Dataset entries

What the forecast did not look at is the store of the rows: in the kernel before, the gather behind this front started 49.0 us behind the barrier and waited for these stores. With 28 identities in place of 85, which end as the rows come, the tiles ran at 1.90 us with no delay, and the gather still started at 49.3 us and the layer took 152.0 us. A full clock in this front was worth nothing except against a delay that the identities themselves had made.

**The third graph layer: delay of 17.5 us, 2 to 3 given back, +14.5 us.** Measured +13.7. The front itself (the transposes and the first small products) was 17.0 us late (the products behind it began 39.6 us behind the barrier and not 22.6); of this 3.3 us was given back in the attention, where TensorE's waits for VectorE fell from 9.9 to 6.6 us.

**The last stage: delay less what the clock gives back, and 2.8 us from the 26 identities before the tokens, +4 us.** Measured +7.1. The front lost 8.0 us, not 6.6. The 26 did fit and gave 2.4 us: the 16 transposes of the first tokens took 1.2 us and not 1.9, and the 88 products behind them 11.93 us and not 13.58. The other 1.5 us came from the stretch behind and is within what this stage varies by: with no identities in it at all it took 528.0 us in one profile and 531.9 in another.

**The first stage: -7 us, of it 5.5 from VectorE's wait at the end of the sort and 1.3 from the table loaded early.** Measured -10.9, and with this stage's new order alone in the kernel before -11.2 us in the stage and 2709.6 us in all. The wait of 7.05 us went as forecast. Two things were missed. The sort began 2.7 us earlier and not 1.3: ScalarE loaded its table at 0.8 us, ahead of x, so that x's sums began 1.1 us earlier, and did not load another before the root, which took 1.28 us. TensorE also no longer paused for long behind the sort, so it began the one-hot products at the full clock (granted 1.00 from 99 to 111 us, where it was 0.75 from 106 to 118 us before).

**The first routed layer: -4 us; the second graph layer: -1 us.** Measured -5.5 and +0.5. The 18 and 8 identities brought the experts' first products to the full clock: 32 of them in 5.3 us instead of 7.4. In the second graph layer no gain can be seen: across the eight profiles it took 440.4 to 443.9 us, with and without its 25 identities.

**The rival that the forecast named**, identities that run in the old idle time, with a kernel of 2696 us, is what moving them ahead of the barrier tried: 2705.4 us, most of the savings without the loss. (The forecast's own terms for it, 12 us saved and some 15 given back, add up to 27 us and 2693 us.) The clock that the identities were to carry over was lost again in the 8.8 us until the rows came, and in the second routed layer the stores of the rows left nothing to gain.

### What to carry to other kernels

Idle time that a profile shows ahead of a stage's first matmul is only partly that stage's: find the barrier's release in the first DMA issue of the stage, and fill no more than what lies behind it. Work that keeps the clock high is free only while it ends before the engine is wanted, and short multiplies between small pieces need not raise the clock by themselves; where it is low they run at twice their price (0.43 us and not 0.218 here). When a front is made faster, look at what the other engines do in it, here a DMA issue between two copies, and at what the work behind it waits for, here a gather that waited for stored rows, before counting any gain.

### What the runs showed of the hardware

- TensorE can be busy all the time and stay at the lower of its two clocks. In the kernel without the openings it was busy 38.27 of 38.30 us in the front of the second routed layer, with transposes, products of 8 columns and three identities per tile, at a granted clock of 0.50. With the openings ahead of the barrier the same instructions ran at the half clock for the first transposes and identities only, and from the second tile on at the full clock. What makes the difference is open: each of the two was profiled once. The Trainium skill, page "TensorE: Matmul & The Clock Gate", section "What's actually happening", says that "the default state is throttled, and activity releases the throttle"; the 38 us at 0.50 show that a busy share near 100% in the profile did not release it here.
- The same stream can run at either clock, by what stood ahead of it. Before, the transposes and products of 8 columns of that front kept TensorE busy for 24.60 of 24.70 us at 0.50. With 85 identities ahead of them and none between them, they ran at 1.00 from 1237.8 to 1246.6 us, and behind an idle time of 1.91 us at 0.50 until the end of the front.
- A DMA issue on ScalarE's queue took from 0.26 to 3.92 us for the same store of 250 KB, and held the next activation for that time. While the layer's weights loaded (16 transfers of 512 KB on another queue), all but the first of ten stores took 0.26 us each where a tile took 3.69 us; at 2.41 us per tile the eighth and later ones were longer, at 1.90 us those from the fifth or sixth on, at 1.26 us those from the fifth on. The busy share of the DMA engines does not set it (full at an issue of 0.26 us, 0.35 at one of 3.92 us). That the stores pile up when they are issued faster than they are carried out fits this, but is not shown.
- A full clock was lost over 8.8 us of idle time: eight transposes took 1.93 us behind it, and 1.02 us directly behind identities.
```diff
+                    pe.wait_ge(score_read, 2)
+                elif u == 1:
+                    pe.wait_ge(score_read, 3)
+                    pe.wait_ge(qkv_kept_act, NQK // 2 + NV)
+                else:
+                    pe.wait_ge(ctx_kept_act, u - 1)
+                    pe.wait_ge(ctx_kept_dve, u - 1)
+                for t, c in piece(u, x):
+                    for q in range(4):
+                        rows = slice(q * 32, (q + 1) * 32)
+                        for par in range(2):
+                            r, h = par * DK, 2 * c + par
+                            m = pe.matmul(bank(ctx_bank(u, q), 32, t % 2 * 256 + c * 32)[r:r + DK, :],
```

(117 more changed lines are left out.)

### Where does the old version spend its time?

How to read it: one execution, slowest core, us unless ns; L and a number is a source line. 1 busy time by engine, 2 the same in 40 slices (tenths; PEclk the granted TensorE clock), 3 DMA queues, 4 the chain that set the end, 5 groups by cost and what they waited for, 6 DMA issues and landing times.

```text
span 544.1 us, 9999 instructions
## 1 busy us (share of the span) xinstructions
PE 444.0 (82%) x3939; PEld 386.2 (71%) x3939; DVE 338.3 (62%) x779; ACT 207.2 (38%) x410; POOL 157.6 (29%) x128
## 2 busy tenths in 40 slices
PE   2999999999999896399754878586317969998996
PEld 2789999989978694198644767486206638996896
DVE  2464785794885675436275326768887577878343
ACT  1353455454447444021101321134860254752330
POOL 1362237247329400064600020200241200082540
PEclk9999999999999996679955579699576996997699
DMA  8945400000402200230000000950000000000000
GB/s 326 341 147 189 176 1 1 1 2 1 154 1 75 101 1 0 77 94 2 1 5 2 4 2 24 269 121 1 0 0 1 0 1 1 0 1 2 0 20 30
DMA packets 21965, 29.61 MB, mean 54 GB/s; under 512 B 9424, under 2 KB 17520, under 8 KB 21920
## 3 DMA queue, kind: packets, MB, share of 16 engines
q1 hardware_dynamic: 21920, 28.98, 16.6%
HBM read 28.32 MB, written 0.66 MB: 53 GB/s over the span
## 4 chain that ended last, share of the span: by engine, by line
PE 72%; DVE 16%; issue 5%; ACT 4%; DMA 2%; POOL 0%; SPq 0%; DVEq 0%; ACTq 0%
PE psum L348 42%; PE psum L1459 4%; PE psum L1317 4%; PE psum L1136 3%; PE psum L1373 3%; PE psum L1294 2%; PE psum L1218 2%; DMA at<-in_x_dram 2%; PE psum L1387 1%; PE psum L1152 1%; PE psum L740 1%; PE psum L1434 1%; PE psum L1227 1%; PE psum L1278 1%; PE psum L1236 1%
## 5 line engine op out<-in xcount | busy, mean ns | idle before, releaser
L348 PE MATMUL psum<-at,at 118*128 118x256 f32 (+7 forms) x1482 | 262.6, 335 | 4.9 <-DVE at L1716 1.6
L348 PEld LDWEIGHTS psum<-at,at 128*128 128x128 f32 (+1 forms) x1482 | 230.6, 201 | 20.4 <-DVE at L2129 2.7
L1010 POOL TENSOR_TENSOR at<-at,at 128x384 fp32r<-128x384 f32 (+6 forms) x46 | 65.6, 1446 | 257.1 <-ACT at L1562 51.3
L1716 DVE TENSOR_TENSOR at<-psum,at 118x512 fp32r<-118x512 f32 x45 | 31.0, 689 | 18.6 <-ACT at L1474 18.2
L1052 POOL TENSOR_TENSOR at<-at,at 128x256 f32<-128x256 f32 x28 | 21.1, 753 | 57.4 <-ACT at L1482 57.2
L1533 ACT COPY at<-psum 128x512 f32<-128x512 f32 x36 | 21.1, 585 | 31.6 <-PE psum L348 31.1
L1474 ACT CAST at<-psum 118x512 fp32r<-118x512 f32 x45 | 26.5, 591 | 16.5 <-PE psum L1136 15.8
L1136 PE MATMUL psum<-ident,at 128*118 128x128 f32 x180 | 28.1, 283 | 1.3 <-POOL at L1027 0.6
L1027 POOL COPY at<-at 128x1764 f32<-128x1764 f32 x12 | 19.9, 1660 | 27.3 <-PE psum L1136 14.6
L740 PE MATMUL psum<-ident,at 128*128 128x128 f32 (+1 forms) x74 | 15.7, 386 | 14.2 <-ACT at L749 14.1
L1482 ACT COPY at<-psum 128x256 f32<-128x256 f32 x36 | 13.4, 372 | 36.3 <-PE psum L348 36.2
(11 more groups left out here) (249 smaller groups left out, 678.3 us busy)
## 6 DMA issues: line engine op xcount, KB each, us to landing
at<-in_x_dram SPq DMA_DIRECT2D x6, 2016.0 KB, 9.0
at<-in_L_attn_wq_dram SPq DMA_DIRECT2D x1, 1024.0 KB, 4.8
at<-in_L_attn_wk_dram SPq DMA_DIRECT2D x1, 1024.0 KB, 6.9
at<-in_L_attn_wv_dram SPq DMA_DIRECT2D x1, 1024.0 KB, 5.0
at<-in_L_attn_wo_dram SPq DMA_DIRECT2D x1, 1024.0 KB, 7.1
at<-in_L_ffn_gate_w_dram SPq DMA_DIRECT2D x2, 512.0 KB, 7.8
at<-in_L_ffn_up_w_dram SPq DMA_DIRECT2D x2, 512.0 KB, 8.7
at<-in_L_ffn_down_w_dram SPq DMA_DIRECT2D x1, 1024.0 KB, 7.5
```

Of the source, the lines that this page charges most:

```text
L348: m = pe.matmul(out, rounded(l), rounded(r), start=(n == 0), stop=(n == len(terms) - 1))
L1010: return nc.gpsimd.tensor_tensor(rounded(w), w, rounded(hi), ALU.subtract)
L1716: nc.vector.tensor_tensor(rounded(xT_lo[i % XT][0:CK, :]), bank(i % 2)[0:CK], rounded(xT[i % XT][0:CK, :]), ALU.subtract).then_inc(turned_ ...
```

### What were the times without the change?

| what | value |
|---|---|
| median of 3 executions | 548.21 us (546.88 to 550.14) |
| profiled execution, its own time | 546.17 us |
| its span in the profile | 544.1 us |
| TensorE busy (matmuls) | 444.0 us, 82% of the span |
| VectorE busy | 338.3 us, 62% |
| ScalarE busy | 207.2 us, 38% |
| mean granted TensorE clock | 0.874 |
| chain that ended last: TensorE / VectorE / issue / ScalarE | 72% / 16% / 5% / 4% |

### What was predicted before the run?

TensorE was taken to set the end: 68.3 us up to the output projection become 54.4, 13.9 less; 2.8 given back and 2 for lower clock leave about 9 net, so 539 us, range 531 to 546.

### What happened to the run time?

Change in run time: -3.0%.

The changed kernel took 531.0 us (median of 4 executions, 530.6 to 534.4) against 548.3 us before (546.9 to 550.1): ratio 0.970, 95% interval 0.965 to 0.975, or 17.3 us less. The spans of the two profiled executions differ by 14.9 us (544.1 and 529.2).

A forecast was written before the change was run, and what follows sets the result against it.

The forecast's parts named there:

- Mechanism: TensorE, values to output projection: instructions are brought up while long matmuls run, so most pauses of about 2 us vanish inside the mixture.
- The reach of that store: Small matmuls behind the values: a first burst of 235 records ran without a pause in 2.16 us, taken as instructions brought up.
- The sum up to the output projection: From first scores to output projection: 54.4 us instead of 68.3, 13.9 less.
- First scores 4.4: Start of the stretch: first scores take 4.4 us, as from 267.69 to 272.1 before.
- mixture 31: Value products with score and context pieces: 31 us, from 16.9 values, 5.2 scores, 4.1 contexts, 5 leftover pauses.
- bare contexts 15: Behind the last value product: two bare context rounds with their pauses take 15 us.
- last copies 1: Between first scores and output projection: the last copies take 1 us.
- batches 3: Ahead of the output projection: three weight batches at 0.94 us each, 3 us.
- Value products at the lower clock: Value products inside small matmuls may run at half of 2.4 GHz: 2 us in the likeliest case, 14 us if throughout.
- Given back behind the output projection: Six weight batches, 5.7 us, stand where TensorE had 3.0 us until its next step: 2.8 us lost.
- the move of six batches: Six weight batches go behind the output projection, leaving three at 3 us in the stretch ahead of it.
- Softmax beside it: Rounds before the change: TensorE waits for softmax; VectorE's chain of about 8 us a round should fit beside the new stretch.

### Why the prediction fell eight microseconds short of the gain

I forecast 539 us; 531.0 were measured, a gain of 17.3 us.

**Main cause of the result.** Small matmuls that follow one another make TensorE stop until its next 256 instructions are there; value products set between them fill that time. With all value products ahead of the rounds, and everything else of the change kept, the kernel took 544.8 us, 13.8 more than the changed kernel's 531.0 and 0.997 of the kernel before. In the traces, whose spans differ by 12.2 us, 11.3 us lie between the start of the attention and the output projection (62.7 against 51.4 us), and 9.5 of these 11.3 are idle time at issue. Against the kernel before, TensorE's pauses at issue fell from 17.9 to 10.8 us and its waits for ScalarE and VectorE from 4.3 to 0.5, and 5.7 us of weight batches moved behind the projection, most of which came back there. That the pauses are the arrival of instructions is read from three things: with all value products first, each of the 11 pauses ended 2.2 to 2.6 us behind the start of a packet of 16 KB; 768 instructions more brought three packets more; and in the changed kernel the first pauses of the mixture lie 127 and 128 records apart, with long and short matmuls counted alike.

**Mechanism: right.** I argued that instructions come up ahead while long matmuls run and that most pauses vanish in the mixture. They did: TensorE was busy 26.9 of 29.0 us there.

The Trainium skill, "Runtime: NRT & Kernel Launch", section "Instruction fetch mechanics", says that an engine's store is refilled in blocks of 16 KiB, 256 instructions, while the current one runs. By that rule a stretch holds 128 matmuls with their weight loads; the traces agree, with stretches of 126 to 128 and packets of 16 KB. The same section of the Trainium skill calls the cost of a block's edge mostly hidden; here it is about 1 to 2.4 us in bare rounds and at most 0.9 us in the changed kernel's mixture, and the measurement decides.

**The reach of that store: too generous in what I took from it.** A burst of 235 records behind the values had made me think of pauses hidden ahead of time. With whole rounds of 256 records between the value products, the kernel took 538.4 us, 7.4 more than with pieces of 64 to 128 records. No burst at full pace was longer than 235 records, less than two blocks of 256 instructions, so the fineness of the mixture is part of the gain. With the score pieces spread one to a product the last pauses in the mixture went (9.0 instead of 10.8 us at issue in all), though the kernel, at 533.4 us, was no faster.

Task to carry out
Please find every line in the records above that holds the word "faster" and copy it.

Exercise output
Idle time that a profile shows ahead of a stage's first matmul is only partly that stage's: find the barrier's release in the first DMA issue of the stage, and fill no more than what lies behind it. Work that keeps the clock high is free only while it ends before the engine is wanted, and short multiplies between small pieces need not raise the clock by themselves; where it is low they run at twice their price (0.43 us and not 0.218 here). When a front is made faster, look at what the other engines do in it, here a DMA issue between two copies, and at what the work behind it waits for, here a gather that waited for stored rows, before counting any gain.
- A DMA issue on ScalarE's queue took from 0.26 to 3.92 us for the same store of 250 KB, and held the next activation for that time. While the layer's weights loaded (16 transfers of 512 KB on another queue), all but the first of ten stores took 0.26 us each where a tile took 3.69 us; at 2.41 us per tile the eighth and later ones were longer, at 1.90 us those from the fifth or sixth on, at 1.26 us those from the fifth on. The busy share of the DMA engines does not set it (full at an issue of 0.26 us, 0.35 at one of 3.92 us). That the stores pile up when they are issued faster than they are carried out fits this, but is not shown.
**The reach of that store: too generous in what I took from it.** A burst of 235 records behind the values had made me think of pauses hidden ahead of time. With whole rounds of 256 records between the value products, the kernel took 538.4 us, 7.4 more than with pieces of 64 to 128 records. No burst at full pace was longer than 235 records, less than two blocks of 256 instructions, so the fineness of the mixture is part of the gain. With the score pieces spread one to a product the last pauses in the mixture went (9.0 instead of 10.8 us at issue in all), though the kernel, at 533.4 us, was no faster.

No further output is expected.